SPAWAR breaks ground on $9.5M tech lab

DoD Cyber Commander confirmed, Safari bug found

Cybersecurity Update – Tune in weekdays at 30 minutes past the hour for the latest cybersecurity news on The Federal Drive with Tom Temin and Jane Norris (6-10 a.m.) and The Daily Debrief with Chris Dorobek and Amy Morris (3-7 p.m.). Listen live at FederalNewsRadio.com or on the radio at 1500 and 820 AM in the Washington, D.C. metro area.

  • The Space and Naval Warfare System Center Atlantic is growing. SPAWAR broke ground yesterday on a $9.5 million engineering laboratory. The Charleston Post and Courier reports the 20,220-square-foot building will house several dozen information technology engineers who work on high-tech military initiatives such as cyber security. As the high-tech electronic procurement hub for the Navy and other federal customers, SPAWAR also employs roughly 3,300 federal civil service workers and 9,000 private-sector workers. The new facility is expected to open in the summer of 2011.
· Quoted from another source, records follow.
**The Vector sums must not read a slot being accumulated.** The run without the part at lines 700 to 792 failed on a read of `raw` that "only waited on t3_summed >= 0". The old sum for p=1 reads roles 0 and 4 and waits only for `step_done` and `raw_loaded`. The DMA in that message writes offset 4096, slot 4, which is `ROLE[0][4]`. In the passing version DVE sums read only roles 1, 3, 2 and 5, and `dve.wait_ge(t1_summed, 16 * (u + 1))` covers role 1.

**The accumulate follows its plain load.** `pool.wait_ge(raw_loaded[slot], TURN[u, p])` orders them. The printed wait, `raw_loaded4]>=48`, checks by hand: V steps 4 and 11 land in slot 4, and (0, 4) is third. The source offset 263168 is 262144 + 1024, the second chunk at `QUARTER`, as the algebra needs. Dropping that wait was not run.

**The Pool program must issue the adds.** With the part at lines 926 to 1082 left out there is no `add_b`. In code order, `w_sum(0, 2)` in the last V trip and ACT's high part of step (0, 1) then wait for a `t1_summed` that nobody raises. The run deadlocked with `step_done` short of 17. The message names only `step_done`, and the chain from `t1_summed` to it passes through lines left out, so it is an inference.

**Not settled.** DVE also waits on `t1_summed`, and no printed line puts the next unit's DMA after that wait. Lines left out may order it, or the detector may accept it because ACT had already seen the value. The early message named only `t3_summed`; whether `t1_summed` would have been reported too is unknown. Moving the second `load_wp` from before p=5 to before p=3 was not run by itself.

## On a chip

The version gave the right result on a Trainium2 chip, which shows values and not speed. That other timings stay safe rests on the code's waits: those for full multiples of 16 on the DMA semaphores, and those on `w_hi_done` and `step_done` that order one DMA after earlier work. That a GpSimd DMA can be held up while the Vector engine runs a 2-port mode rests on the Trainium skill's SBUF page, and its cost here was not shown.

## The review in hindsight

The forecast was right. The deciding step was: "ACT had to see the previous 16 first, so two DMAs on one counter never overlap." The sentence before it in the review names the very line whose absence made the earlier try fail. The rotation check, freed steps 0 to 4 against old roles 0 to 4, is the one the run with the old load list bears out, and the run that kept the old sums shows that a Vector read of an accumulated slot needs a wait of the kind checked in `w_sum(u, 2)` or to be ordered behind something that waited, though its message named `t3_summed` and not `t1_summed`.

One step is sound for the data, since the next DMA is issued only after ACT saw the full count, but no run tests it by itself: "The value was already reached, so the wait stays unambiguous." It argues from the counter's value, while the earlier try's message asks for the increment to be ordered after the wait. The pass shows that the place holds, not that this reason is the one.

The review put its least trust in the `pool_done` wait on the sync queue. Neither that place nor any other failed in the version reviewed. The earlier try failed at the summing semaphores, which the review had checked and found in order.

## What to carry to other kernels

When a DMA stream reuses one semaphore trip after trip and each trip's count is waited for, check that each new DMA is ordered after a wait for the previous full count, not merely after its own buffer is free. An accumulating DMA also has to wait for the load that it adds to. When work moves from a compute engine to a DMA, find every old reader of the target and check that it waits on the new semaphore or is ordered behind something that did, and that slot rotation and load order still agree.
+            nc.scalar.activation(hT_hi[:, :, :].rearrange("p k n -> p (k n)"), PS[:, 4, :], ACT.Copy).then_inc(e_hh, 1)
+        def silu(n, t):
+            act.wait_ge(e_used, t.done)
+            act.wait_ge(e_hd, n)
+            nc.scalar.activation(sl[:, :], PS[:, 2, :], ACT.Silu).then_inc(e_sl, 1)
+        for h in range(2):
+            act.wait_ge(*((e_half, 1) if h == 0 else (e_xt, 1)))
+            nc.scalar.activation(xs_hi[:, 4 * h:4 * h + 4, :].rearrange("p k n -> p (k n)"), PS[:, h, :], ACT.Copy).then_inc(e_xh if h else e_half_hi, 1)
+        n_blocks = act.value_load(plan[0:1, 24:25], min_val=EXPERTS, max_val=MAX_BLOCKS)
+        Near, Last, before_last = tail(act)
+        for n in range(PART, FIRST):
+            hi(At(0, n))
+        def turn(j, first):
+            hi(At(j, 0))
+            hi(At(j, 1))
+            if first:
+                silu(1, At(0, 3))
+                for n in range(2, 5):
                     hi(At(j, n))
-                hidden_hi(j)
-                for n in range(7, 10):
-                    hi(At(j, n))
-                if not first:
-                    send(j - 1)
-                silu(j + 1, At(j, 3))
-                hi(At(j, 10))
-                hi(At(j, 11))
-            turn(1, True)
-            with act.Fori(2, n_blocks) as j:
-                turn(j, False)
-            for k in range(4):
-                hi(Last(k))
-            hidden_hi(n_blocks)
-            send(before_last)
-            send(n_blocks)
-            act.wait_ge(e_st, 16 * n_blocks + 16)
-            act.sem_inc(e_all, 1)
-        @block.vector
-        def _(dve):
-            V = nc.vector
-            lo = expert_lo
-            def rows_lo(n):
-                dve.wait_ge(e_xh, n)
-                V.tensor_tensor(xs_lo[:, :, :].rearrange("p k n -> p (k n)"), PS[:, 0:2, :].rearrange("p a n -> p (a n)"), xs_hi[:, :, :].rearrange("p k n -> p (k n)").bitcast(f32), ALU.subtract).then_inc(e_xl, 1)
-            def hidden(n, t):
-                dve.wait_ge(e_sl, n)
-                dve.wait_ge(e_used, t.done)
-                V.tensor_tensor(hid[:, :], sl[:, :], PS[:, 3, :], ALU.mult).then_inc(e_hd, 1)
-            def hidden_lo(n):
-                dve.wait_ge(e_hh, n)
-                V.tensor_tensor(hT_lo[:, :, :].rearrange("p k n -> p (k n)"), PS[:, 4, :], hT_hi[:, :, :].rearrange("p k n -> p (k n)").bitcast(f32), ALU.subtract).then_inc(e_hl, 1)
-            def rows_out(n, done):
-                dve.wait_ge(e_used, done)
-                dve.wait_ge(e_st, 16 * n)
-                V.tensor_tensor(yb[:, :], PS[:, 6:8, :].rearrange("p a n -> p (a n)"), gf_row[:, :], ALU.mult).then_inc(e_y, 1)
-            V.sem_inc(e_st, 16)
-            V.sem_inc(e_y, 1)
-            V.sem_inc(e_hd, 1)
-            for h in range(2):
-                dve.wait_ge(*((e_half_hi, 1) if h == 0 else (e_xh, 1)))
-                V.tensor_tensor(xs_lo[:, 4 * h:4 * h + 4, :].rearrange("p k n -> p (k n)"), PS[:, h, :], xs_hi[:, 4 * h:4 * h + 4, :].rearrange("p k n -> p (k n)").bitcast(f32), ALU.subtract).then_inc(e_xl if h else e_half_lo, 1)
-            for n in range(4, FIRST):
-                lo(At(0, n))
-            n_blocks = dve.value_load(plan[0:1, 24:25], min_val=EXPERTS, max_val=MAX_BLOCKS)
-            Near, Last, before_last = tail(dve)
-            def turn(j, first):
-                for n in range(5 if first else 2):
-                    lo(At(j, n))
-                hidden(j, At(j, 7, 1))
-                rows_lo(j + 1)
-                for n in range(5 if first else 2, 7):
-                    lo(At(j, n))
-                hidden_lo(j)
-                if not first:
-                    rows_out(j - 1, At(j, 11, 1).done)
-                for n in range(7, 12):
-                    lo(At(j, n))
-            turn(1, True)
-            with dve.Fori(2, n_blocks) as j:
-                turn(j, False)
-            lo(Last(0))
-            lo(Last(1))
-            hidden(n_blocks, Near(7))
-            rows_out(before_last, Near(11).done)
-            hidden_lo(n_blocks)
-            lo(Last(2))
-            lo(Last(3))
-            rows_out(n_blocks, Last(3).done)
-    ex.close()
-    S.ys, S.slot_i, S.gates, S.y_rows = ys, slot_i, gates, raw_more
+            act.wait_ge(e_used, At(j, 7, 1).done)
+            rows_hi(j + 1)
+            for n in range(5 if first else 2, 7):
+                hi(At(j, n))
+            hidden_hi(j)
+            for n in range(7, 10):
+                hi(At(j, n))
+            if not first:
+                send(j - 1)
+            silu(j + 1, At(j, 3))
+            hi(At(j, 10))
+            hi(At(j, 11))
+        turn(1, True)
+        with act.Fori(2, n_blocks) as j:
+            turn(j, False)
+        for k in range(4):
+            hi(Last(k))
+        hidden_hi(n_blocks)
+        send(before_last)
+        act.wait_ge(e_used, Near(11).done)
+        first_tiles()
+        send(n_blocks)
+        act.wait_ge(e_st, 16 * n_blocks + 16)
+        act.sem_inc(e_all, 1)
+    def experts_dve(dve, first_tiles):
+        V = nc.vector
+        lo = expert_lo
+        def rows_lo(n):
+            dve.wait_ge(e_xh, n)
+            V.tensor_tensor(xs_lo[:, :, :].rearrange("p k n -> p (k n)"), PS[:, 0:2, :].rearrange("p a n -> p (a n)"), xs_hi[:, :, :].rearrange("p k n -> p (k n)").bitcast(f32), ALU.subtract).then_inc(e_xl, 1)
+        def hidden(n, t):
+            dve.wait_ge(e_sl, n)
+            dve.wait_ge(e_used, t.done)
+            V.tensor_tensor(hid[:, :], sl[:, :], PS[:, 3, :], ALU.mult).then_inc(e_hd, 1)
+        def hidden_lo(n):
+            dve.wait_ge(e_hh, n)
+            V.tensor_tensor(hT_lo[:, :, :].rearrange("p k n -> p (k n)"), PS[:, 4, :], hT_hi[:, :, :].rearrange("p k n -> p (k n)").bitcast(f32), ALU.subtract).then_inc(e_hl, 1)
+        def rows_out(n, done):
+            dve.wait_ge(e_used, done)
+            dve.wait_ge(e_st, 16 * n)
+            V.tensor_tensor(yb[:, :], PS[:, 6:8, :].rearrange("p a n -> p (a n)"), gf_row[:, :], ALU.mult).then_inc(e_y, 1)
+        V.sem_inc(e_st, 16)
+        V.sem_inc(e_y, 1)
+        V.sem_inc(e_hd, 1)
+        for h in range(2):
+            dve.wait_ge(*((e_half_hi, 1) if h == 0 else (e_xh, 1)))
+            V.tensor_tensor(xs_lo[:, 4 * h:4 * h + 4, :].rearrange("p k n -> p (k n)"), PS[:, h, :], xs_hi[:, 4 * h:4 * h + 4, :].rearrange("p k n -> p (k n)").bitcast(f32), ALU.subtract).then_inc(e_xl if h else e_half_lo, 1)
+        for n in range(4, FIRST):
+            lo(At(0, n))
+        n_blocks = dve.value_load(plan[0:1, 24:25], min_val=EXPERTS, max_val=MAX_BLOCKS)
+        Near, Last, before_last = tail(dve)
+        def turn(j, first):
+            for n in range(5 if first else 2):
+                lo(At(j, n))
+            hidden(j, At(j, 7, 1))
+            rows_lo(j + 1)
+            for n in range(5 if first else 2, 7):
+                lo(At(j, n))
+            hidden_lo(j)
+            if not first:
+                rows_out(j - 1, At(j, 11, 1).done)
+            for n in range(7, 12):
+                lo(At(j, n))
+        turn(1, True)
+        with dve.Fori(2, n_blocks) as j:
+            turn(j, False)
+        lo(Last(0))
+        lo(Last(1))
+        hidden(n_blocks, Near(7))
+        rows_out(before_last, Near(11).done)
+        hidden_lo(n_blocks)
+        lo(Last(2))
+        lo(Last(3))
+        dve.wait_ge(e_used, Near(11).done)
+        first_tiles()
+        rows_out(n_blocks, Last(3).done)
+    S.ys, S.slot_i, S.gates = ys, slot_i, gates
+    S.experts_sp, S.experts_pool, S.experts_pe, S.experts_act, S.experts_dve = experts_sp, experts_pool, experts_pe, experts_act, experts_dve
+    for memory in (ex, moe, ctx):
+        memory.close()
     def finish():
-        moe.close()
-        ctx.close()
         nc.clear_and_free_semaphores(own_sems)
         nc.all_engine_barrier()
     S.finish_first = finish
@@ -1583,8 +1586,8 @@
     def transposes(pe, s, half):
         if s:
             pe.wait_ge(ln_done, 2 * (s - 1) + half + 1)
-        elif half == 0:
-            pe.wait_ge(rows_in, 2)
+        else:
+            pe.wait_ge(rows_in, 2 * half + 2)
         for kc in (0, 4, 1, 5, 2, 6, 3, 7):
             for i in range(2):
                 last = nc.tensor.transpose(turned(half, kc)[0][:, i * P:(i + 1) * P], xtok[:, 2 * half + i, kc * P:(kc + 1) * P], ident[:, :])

  • The Senate has confirmed Army General Keith Alexander to lead the US Cyber Command. The vote was unanimous. The Cyber Command will head efforts to secure Pentagon networks. Alexander also leads the National Security Agency, and that has raised concerns about militarizing cyberspace. But during confirmation hearings, Alexander said that won’t happen. The Cyber Command will be housed at Fort Meade in Maryland.
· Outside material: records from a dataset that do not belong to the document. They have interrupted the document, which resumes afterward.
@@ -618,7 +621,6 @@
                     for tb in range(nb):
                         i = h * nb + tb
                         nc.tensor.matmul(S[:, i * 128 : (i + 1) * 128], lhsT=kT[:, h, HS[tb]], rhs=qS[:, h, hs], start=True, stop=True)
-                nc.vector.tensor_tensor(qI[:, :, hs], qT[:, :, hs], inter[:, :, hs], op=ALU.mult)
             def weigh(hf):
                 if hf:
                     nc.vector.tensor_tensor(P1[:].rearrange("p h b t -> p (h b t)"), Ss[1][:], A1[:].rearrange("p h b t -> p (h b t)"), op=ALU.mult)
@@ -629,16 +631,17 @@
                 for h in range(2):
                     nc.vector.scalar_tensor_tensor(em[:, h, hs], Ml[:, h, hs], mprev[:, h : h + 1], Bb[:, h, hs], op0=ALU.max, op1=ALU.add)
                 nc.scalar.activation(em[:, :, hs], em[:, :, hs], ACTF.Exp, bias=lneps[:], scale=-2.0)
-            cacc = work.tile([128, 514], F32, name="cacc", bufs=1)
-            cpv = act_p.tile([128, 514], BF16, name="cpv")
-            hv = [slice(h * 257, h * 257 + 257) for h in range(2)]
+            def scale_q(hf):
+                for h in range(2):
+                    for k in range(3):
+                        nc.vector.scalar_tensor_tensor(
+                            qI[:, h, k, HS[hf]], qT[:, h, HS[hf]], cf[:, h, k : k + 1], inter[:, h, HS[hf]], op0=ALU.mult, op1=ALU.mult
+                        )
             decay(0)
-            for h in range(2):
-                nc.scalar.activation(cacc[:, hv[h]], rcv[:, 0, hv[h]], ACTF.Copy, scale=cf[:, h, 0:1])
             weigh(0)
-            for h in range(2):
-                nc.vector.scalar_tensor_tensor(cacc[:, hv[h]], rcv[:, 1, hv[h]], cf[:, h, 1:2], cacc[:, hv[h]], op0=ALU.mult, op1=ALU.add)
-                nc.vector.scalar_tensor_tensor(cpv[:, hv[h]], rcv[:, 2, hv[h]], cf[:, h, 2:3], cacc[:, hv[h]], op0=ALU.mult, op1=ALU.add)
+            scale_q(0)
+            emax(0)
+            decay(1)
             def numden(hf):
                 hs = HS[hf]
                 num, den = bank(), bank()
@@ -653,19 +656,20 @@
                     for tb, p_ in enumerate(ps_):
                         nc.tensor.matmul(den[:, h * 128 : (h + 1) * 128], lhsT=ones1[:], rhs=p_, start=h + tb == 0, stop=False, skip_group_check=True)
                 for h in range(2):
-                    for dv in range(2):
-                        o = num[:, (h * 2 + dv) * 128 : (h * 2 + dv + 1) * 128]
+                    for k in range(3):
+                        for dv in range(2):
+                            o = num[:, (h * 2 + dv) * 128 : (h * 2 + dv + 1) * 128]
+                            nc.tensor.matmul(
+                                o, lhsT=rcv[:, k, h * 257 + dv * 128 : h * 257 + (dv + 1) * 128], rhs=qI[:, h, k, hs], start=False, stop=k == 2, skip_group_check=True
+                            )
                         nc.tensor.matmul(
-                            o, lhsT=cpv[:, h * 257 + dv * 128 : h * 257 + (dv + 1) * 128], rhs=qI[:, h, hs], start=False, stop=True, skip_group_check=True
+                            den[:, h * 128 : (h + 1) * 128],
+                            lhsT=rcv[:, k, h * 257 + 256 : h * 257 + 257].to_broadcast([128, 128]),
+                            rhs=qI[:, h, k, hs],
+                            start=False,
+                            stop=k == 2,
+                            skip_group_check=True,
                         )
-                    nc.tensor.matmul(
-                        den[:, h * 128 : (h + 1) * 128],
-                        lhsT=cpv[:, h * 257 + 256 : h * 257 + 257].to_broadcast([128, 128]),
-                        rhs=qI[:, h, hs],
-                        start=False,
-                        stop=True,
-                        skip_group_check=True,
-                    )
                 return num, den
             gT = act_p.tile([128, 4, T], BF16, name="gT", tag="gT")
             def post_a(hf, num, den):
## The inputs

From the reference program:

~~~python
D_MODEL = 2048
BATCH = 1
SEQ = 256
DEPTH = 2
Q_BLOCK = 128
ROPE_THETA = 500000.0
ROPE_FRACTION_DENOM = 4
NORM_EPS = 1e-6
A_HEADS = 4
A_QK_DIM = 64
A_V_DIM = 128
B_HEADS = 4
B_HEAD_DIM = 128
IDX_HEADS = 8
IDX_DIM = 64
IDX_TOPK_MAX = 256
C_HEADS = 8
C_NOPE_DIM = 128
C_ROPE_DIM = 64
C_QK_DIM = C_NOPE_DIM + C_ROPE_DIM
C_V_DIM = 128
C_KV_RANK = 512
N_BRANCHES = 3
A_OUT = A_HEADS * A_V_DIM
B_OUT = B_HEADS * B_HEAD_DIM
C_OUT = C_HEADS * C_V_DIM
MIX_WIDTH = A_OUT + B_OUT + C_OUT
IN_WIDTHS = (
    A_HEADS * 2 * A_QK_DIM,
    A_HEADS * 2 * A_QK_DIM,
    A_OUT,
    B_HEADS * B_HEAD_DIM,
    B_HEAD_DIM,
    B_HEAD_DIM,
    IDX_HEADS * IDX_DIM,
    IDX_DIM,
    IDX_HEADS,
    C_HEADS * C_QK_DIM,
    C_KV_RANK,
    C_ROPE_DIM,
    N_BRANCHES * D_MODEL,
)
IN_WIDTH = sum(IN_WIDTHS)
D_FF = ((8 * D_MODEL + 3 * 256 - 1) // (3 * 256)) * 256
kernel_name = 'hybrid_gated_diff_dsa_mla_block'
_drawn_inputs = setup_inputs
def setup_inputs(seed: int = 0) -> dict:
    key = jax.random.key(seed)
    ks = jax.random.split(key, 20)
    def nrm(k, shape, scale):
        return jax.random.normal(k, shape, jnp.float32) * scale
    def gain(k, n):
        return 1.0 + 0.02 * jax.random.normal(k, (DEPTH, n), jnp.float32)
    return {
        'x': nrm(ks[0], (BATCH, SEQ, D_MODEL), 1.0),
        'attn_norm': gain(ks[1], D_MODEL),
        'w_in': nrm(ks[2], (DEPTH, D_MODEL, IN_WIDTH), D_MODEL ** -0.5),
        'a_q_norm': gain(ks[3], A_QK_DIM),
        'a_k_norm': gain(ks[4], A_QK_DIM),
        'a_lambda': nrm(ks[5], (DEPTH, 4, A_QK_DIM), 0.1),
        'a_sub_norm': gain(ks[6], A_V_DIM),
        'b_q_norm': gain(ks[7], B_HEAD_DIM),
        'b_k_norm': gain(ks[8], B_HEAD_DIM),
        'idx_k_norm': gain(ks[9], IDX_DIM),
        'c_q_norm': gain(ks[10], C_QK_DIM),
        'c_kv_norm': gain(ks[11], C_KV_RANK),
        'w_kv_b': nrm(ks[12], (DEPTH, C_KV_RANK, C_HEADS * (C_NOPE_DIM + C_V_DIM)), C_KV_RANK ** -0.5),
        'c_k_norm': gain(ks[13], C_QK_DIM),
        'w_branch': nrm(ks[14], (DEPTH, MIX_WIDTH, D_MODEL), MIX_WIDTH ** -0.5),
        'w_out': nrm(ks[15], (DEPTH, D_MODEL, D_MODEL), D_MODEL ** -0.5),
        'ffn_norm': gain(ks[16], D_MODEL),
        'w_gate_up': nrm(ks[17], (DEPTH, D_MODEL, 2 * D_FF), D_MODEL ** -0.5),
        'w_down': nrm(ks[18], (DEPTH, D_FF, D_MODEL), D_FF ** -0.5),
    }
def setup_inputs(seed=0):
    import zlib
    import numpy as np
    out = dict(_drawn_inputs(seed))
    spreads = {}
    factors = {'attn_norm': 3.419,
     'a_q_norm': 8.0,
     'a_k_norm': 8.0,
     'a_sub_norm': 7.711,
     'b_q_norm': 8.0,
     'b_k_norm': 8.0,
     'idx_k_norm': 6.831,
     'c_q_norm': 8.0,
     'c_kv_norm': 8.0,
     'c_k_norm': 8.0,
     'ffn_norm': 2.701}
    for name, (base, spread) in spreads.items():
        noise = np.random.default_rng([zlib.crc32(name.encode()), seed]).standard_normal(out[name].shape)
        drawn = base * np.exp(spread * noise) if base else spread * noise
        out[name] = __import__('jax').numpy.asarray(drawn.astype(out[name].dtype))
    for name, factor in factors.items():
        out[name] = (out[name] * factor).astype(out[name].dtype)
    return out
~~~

  • An unpatched bug has been revealed in Apple’s Safari browser that attackers can use to infect Windows PCs with malicious code. The bug was discovered by the Danish security research firm Secunia, and confirmed by researchers at the US Computer Emergency Readiness Team. The researchers said hackers could exploit the vulnerability with simple drive-by attacks, according to Computerworld. The bug is caused by an error in how Safari handles parent windows. It can also be exploited by duping users into opening rigged HTML-based e-mail within Safari, US-CERT said. Users would be tricked into opening malicious messages in Web mail services such as Gmail or Windows Live Hotmail. Security experts at US-CERT and Secunia are providing Safari users with some sound advice for now at least — don’t open untrusted HTML emails, and disable JavaScript except on trusted sites.